### YOUR TASK
Using the listing below, report each line holding the string "WARM".
-- -- --
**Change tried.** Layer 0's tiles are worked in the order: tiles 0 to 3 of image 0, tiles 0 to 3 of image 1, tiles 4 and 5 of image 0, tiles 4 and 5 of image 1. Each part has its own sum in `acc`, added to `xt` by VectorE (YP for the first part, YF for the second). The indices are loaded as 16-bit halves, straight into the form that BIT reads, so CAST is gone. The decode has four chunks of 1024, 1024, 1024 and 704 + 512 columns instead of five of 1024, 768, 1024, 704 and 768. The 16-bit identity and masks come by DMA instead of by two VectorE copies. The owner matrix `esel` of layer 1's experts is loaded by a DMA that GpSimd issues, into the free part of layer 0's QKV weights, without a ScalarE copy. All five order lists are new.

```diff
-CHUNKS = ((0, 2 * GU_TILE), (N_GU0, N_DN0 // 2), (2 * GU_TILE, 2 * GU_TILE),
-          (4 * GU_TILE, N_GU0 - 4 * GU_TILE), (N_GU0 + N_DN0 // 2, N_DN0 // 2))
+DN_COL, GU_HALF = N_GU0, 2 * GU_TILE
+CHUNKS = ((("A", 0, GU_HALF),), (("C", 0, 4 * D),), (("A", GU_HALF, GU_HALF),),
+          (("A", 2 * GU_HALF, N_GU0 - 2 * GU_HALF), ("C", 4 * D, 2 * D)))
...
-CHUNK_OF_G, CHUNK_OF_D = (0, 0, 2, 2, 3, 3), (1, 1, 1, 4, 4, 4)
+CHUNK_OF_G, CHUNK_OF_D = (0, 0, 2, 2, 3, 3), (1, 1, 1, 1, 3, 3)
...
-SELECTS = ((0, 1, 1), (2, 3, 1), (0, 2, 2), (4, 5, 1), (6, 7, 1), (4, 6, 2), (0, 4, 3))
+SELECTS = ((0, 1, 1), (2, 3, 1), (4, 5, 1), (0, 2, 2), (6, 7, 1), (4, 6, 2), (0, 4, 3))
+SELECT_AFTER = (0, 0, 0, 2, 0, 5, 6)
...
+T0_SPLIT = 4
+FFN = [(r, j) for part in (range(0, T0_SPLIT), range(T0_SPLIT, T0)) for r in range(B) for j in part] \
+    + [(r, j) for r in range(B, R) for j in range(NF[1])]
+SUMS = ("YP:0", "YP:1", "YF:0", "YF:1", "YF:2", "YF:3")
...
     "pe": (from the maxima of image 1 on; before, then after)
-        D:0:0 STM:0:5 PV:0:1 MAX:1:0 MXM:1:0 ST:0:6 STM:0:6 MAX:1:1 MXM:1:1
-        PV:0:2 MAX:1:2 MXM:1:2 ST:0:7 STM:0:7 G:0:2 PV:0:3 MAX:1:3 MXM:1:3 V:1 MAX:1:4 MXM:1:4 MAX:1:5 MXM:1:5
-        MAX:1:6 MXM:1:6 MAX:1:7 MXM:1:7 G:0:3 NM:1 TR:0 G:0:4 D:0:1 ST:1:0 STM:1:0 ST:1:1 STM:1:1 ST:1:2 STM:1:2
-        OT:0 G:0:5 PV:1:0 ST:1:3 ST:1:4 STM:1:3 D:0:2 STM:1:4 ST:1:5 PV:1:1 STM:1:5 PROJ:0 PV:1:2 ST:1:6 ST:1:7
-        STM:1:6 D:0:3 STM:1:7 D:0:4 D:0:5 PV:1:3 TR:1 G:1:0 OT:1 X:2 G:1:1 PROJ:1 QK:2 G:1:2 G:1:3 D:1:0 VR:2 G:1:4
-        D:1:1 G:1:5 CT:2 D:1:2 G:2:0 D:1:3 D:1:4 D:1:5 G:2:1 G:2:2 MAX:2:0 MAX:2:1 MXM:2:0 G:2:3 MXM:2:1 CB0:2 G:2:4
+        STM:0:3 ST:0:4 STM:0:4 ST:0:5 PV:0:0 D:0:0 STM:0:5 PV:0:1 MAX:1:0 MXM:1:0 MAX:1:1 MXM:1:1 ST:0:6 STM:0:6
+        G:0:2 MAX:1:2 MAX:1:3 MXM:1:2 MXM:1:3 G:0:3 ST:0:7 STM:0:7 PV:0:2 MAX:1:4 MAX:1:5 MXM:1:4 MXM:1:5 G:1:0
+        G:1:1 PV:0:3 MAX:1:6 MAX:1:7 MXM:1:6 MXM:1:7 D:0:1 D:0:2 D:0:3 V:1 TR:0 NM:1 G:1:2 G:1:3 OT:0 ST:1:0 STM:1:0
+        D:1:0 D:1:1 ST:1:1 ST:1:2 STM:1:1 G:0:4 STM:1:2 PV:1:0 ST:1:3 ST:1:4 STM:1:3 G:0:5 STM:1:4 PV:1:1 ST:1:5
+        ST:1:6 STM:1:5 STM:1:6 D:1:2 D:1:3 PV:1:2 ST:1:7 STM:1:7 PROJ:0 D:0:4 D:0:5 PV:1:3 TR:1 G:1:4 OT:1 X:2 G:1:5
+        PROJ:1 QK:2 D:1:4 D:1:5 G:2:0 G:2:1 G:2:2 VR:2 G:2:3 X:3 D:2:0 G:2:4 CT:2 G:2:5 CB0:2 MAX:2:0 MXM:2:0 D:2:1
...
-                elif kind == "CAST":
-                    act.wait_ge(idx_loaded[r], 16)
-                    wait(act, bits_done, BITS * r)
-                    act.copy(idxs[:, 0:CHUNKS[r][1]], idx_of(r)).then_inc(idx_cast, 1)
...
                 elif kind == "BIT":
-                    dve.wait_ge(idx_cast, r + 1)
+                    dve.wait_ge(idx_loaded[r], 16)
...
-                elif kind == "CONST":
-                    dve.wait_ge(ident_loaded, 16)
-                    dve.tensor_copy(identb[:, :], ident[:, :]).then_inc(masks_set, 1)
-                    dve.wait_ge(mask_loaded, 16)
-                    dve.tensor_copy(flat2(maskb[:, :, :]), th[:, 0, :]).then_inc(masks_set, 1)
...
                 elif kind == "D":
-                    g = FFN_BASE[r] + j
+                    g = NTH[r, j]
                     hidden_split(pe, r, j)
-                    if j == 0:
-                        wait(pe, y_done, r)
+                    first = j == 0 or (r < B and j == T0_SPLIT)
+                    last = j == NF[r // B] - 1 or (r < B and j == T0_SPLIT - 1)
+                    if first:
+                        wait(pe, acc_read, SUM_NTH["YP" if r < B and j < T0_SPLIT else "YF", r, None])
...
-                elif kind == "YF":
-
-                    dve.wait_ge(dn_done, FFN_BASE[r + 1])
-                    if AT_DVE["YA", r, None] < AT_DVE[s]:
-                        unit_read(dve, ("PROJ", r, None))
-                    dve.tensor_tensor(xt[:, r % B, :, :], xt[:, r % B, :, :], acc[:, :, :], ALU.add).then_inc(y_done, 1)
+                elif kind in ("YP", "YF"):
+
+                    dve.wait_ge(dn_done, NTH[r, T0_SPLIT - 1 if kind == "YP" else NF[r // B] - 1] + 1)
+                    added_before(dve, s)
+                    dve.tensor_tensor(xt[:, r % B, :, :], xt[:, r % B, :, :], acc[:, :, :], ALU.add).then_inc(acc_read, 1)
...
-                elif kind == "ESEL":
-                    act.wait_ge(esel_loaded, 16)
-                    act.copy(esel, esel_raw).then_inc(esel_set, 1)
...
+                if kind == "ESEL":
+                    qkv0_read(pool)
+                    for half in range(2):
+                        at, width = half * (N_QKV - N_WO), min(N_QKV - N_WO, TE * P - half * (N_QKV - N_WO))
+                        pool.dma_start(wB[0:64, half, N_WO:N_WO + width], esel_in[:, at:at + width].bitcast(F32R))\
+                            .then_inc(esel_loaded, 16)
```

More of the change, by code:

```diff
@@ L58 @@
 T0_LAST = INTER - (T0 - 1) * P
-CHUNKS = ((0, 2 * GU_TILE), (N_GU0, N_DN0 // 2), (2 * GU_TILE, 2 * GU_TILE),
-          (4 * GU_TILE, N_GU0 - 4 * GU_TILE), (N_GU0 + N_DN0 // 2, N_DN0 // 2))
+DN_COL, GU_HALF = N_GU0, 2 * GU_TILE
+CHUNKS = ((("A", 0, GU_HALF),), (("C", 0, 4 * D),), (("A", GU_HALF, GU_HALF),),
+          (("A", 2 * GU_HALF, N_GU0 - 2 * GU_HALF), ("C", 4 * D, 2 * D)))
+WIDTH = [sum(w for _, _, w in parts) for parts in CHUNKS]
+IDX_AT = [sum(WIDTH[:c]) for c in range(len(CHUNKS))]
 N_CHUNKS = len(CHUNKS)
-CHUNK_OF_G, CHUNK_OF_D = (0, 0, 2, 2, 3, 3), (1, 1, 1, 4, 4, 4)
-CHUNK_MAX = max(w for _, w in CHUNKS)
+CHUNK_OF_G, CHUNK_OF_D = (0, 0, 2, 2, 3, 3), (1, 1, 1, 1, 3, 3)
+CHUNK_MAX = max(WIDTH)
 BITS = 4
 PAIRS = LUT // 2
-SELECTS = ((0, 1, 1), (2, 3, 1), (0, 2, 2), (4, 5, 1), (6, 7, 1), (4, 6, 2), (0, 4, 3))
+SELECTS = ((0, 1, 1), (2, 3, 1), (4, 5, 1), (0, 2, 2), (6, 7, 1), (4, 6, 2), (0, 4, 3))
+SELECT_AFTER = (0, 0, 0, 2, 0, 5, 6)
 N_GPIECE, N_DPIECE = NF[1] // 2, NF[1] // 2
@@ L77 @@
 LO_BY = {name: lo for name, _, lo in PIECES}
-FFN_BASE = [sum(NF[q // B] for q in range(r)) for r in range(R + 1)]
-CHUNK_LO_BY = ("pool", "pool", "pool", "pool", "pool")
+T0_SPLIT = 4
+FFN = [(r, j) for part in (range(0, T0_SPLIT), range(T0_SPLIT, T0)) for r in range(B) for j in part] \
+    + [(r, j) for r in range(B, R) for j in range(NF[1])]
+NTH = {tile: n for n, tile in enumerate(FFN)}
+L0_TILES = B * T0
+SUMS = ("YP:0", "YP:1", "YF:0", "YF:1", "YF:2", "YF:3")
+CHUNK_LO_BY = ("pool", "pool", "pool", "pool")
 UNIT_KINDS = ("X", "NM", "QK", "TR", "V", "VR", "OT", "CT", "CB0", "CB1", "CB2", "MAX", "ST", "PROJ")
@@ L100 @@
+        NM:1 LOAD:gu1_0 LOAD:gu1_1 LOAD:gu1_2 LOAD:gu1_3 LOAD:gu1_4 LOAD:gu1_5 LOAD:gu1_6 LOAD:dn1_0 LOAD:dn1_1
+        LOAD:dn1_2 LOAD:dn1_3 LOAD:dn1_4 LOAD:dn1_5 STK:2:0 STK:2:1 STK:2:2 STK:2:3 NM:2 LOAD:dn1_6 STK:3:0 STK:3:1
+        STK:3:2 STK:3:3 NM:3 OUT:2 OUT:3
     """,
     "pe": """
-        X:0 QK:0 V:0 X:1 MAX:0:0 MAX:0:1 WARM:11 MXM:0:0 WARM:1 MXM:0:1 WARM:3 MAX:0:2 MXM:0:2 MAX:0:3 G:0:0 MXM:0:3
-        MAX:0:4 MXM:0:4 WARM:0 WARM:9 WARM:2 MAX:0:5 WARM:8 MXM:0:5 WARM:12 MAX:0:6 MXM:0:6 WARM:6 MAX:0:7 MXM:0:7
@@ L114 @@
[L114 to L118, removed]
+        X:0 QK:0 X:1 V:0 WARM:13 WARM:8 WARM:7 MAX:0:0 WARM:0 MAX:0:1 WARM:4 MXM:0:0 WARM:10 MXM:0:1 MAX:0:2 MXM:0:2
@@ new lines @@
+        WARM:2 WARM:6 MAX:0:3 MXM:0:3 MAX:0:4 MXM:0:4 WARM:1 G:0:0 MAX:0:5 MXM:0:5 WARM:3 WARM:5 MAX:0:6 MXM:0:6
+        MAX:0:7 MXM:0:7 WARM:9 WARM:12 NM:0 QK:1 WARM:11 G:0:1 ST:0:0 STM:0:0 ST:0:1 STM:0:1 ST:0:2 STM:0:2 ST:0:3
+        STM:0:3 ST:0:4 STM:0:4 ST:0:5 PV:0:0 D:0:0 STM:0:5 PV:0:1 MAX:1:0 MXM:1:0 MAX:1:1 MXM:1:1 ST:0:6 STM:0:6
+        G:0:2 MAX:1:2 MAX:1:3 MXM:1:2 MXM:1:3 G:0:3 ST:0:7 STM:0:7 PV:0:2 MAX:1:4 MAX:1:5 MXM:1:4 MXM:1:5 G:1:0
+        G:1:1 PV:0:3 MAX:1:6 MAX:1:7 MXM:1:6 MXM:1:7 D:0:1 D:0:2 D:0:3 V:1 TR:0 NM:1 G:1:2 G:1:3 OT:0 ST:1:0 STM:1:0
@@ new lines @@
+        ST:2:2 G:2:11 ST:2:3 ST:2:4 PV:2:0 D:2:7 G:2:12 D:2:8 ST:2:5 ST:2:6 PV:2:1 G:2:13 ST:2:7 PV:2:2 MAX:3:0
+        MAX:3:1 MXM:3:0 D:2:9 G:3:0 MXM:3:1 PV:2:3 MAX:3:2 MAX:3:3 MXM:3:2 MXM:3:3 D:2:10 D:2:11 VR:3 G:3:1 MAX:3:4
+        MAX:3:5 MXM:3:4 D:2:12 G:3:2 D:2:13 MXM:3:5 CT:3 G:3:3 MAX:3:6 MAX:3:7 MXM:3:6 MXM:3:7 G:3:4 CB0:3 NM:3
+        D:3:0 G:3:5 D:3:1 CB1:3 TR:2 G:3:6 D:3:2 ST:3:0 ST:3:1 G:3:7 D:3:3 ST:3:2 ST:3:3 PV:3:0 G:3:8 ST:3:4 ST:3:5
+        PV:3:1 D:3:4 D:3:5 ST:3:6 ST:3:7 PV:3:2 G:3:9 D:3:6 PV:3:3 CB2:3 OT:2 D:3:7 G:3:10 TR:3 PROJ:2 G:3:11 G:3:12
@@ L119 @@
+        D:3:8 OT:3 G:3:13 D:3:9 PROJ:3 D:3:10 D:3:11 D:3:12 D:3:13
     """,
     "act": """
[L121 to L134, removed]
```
-- -- --
### WRITTEN ANSWER
-        X:0 QK:0 V:0 X:1 MAX:0:0 MAX:0:1 WARM:11 MXM:0:0 WARM:1 MXM:0:1 WARM:3 MAX:0:2 MXM:0:2 MAX:0:3 G:0:0 MXM:0:3
-        MAX:0:4 MXM:0:4 WARM:0 WARM:9 WARM:2 MAX:0:5 WARM:8 MXM:0:5 WARM:12 MAX:0:6 MXM:0:6 WARM:6 MAX:0:7 MXM:0:7
+        X:0 QK:0 X:1 V:0 WARM:13 WARM:8 WARM:7 MAX:0:0 WARM:0 MAX:0:1 WARM:4 MXM:0:0 WARM:10 MXM:0:1 MAX:0:2 MXM:0:2
+        WARM:2 WARM:6 MAX:0:3 MXM:0:3 MAX:0:4 MXM:0:4 WARM:1 G:0:0 MAX:0:5 MXM:0:5 WARM:3 WARM:5 MAX:0:6 MXM:0:6
+        MAX:0:7 MXM:0:7 WARM:9 WARM:12 NM:0 QK:1 WARM:11 G:0:1 ST:0:0 STM:0:0 ST:0:1 STM:0:1 ST:0:2 STM:0:2 ST:0:3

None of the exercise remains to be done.